**What to work on**
Retype word for word the lines of the data below, from the first to the one bearing "h=H), scalar=DK **", with that one included.

Data items:
----

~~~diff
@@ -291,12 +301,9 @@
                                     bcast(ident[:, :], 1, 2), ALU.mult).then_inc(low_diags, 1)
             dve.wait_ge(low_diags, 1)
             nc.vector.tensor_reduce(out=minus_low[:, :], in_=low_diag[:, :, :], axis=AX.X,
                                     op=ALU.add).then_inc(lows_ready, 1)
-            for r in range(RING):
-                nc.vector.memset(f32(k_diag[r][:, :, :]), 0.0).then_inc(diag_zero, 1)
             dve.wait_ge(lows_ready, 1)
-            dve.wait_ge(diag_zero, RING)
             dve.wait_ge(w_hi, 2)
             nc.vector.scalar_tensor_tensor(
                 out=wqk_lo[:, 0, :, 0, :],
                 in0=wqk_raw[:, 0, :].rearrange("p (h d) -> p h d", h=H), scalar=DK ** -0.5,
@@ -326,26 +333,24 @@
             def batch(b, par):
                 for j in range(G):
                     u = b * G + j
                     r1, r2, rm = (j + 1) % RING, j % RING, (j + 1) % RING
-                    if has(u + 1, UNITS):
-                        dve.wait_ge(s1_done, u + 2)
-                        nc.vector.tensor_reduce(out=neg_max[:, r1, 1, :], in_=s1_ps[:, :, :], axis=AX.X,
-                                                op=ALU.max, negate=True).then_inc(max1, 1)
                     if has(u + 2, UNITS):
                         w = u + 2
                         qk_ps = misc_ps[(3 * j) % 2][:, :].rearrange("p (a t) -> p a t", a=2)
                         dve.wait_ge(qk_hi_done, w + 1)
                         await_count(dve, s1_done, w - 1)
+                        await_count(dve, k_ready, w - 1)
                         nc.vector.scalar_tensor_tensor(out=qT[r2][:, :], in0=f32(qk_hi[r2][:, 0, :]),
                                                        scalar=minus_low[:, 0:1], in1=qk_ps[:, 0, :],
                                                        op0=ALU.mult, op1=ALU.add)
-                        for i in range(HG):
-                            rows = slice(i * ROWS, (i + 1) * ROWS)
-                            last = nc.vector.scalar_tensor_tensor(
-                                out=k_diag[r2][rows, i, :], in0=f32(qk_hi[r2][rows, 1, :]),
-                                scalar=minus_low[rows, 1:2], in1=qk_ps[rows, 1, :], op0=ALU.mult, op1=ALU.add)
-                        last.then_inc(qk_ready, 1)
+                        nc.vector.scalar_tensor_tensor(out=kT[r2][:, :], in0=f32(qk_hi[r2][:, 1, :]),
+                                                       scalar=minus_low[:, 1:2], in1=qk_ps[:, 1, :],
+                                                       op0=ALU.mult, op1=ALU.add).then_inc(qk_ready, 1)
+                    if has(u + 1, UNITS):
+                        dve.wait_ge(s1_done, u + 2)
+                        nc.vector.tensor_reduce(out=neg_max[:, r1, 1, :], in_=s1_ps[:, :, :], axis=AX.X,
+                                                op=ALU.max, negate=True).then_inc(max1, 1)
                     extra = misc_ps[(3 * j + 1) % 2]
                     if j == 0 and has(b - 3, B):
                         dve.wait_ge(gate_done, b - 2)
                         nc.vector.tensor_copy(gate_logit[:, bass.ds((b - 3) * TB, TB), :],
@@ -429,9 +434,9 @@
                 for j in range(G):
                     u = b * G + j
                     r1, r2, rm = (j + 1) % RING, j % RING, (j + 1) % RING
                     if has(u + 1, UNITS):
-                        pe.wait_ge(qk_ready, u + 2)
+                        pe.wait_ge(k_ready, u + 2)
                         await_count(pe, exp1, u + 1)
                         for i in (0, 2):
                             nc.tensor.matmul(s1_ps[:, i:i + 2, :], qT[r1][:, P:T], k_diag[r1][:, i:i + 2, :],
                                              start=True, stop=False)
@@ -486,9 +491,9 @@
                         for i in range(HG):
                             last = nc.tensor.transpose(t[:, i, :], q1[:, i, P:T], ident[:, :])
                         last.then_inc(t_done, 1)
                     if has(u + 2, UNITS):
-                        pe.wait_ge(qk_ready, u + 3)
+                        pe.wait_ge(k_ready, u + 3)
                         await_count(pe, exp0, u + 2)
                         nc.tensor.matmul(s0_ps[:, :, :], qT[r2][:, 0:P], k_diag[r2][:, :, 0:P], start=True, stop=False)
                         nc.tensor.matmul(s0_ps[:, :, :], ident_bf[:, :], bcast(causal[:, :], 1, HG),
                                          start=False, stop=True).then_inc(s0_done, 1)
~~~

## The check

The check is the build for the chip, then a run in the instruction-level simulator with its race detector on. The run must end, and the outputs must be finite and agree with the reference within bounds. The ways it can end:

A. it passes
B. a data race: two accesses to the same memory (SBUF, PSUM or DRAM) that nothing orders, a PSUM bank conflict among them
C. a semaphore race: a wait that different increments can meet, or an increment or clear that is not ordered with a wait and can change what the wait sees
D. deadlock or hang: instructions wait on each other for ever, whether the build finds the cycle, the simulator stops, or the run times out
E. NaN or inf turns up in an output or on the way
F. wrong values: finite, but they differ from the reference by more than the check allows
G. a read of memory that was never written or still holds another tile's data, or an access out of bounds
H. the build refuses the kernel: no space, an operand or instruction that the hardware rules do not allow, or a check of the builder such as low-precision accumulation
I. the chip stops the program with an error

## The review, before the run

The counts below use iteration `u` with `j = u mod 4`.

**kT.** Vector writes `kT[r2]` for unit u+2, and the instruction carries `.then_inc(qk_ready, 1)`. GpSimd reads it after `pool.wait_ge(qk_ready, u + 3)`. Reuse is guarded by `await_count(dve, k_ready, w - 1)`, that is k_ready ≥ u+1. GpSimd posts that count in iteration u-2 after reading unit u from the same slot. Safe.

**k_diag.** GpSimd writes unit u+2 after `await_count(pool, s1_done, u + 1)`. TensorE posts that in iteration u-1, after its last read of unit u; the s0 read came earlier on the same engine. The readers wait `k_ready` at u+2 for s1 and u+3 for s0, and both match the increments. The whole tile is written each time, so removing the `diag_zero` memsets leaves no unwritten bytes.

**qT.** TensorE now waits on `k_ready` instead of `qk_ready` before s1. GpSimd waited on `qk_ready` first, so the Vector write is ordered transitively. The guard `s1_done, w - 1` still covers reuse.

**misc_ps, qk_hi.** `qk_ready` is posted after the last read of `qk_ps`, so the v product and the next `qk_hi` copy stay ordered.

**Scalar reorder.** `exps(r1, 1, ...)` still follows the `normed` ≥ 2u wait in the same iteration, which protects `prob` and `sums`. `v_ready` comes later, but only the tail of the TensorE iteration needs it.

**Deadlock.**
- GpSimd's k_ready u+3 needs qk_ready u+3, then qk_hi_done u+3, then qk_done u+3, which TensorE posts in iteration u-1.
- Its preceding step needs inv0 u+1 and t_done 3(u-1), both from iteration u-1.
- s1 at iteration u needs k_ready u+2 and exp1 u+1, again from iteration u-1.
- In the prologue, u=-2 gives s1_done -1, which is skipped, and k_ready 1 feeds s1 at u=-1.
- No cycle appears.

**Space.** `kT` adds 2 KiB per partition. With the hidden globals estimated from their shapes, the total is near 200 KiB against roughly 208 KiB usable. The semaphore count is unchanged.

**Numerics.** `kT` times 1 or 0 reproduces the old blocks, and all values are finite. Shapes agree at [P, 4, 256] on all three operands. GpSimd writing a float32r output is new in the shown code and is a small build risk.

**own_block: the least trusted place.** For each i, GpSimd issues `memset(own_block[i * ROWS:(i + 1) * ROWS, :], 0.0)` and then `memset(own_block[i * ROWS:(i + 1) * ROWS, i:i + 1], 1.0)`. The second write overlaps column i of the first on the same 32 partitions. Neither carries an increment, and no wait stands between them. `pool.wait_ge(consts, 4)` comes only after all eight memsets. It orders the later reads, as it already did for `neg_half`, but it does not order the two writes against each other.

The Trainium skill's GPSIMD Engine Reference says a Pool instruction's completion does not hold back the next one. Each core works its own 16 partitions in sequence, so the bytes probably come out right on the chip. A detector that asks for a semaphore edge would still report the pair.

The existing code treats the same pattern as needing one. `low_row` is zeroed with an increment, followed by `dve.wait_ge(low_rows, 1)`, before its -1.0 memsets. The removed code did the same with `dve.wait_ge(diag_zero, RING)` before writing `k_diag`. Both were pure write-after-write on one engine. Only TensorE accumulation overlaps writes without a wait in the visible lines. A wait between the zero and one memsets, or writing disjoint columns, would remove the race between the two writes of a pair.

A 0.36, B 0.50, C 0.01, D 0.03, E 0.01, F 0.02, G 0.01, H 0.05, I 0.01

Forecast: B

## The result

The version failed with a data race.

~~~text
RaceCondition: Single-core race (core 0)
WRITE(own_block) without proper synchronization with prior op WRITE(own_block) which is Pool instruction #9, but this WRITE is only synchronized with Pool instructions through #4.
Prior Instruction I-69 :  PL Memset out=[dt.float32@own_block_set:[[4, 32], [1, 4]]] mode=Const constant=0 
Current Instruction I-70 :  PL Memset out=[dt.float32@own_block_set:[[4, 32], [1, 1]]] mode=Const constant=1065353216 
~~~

----

**Final answer**
~~~diff
@@ -291,12 +301,9 @@
                                     bcast(ident[:, :], 1, 2), ALU.mult).then_inc(low_diags, 1)
             dve.wait_ge(low_diags, 1)
             nc.vector.tensor_reduce(out=minus_low[:, :], in_=low_diag[:, :, :], axis=AX.X,
                                     op=ALU.add).then_inc(lows_ready, 1)
-            for r in range(RING):
-                nc.vector.memset(f32(k_diag[r][:, :, :]), 0.0).then_inc(diag_zero, 1)
             dve.wait_ge(lows_ready, 1)
-            dve.wait_ge(diag_zero, RING)
             dve.wait_ge(w_hi, 2)
             nc.vector.scalar_tensor_tensor(
                 out=wqk_lo[:, 0, :, 0, :],
                 in0=wqk_raw[:, 0, :].rearrange("p (h d) -> p h d", h=H), scalar=DK ** -0.5,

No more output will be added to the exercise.